> [What you have to do]:
Say how many lines below contain the word "done". The number is the entire reply.

BEGIN Available data

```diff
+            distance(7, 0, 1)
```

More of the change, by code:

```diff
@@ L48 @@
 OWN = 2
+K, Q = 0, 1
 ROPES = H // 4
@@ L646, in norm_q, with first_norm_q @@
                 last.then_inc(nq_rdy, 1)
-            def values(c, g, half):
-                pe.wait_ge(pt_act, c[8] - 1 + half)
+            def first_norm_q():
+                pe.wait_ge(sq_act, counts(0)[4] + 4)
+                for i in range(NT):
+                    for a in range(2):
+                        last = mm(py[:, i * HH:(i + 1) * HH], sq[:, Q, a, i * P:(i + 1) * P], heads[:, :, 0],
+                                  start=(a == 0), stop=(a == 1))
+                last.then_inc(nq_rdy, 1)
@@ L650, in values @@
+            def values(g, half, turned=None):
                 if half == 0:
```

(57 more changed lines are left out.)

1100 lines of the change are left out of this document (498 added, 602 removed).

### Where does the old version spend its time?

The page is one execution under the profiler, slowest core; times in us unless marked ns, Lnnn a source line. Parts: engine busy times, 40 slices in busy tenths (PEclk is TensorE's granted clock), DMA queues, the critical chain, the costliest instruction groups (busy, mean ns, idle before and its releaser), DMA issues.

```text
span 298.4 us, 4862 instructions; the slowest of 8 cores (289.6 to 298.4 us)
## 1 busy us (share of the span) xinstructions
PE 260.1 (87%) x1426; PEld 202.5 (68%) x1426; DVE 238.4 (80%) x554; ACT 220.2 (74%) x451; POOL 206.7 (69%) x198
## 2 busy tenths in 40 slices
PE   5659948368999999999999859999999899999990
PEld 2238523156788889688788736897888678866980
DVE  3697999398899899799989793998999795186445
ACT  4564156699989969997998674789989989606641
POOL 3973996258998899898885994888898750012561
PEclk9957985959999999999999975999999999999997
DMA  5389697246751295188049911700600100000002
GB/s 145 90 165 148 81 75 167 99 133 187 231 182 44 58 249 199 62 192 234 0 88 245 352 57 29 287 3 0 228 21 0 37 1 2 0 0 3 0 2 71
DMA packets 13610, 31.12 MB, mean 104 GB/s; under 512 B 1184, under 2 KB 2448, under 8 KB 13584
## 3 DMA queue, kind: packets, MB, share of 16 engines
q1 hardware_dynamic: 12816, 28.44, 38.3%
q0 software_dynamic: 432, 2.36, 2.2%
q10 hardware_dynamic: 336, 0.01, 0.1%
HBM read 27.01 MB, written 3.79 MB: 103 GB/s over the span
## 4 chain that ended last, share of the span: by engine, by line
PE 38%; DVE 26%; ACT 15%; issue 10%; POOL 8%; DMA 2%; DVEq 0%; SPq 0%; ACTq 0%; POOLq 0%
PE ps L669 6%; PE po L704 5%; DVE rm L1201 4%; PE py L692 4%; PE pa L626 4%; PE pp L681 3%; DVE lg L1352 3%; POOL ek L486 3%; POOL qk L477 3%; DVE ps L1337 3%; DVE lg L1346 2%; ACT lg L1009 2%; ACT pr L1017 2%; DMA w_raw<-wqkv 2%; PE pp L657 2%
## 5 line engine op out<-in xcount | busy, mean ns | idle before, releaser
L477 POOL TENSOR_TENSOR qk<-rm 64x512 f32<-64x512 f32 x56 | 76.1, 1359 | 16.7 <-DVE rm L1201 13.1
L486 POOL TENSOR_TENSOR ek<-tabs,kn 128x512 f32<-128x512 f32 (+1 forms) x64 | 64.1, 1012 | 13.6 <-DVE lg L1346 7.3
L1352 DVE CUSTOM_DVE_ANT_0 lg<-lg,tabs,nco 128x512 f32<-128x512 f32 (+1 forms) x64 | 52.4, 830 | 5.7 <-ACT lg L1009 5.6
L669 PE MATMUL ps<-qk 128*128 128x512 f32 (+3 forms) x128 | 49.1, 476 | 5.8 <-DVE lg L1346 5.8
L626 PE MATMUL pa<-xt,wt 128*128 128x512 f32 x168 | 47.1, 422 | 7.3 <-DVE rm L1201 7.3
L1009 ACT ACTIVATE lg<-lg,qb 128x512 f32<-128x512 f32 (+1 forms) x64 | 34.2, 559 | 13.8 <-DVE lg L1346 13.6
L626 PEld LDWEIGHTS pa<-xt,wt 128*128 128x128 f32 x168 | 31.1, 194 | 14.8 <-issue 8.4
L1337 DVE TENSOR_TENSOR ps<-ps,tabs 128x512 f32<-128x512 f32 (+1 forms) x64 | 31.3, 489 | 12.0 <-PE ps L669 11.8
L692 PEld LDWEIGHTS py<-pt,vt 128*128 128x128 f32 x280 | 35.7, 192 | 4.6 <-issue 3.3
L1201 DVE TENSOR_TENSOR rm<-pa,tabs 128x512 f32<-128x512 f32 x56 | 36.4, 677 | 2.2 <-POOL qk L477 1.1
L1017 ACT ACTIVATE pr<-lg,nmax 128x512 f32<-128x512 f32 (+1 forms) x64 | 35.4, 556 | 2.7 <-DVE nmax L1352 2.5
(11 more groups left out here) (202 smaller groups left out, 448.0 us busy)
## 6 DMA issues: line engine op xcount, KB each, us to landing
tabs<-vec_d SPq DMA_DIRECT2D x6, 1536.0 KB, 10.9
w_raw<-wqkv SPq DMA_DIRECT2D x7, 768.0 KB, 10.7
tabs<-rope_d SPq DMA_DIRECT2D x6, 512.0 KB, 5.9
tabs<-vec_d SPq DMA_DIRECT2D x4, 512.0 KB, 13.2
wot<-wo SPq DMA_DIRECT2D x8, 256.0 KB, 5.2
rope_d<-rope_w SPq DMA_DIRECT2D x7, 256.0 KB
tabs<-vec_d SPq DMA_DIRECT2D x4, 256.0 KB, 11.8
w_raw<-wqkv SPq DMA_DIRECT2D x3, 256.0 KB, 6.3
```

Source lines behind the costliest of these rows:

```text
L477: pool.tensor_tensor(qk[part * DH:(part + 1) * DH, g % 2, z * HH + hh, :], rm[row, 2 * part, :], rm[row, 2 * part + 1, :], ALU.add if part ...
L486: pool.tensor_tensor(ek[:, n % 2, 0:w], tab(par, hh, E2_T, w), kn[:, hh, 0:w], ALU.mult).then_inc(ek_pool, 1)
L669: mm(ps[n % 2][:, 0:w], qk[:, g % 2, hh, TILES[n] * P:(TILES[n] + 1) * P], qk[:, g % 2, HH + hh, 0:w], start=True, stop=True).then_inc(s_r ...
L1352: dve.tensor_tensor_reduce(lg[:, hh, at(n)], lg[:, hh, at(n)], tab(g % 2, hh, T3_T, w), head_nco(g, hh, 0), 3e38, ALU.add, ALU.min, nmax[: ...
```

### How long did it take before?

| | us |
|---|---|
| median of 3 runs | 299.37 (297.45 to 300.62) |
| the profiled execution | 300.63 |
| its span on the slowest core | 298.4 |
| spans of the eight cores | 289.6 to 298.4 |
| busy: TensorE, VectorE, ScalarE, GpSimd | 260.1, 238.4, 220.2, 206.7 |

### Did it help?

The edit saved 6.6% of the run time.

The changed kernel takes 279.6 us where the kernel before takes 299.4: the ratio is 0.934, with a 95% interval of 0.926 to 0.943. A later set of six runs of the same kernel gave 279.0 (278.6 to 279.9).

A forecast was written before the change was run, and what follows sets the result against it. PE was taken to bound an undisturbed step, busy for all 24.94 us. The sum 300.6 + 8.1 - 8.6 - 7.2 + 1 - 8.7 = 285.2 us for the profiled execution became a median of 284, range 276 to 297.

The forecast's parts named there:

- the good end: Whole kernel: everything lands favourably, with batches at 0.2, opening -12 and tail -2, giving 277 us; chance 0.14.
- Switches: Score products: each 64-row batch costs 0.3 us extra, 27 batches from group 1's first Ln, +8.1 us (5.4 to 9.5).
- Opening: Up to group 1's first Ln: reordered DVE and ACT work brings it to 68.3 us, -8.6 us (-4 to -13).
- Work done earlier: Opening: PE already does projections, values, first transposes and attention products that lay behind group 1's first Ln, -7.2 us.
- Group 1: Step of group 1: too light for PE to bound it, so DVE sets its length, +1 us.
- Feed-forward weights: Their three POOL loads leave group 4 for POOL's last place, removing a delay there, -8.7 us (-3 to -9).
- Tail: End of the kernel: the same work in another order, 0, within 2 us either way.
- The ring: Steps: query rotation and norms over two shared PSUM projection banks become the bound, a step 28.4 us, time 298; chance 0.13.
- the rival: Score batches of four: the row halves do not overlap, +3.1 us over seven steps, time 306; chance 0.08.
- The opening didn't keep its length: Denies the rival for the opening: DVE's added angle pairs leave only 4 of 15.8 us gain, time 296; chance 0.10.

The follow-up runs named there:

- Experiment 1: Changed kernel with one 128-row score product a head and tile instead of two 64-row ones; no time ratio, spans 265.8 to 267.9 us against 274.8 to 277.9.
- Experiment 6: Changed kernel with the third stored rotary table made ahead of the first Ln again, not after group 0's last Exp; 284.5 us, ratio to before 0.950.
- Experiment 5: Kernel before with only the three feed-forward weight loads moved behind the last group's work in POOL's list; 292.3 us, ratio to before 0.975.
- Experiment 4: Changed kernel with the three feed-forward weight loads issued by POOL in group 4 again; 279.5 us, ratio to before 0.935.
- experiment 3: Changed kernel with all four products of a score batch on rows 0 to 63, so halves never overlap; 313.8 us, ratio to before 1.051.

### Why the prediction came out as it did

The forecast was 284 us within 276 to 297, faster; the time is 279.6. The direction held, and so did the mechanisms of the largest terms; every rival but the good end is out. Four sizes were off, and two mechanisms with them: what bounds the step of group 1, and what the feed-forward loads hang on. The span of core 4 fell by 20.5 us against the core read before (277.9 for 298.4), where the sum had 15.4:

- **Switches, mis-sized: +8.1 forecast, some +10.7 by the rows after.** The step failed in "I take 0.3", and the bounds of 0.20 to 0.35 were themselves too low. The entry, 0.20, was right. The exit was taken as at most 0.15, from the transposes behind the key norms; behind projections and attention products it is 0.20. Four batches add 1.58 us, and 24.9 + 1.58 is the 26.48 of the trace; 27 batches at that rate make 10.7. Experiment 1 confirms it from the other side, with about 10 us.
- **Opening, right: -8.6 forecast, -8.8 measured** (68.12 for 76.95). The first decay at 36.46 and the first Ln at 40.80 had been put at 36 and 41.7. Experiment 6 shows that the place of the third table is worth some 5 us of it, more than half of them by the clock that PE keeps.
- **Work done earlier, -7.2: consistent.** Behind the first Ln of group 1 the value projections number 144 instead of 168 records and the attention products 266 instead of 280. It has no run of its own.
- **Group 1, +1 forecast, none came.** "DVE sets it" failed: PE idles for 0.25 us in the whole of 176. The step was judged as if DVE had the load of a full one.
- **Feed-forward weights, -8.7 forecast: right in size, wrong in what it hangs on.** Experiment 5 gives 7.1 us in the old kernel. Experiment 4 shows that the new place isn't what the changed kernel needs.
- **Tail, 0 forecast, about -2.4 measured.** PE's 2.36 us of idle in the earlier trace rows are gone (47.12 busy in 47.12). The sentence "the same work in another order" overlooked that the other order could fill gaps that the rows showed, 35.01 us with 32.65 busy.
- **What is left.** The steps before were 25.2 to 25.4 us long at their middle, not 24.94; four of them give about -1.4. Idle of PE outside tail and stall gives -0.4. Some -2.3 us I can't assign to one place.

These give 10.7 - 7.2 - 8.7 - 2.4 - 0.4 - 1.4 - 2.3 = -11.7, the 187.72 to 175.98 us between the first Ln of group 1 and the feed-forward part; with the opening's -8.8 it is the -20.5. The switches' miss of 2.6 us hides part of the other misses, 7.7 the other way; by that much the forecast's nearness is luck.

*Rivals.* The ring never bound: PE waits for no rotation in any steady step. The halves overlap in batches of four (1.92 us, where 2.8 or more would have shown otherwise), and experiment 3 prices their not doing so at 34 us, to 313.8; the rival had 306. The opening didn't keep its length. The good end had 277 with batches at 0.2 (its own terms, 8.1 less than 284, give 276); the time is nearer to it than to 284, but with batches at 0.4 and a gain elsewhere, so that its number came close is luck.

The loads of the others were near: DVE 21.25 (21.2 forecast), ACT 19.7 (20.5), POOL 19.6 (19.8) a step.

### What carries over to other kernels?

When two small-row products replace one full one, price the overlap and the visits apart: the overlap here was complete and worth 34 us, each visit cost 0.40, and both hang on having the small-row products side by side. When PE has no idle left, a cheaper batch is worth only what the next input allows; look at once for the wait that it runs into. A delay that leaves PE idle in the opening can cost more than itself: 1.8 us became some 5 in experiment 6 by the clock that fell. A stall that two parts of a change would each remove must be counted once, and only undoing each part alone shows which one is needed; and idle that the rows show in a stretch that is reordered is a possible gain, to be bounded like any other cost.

END Available data

> [Exercise output]:
2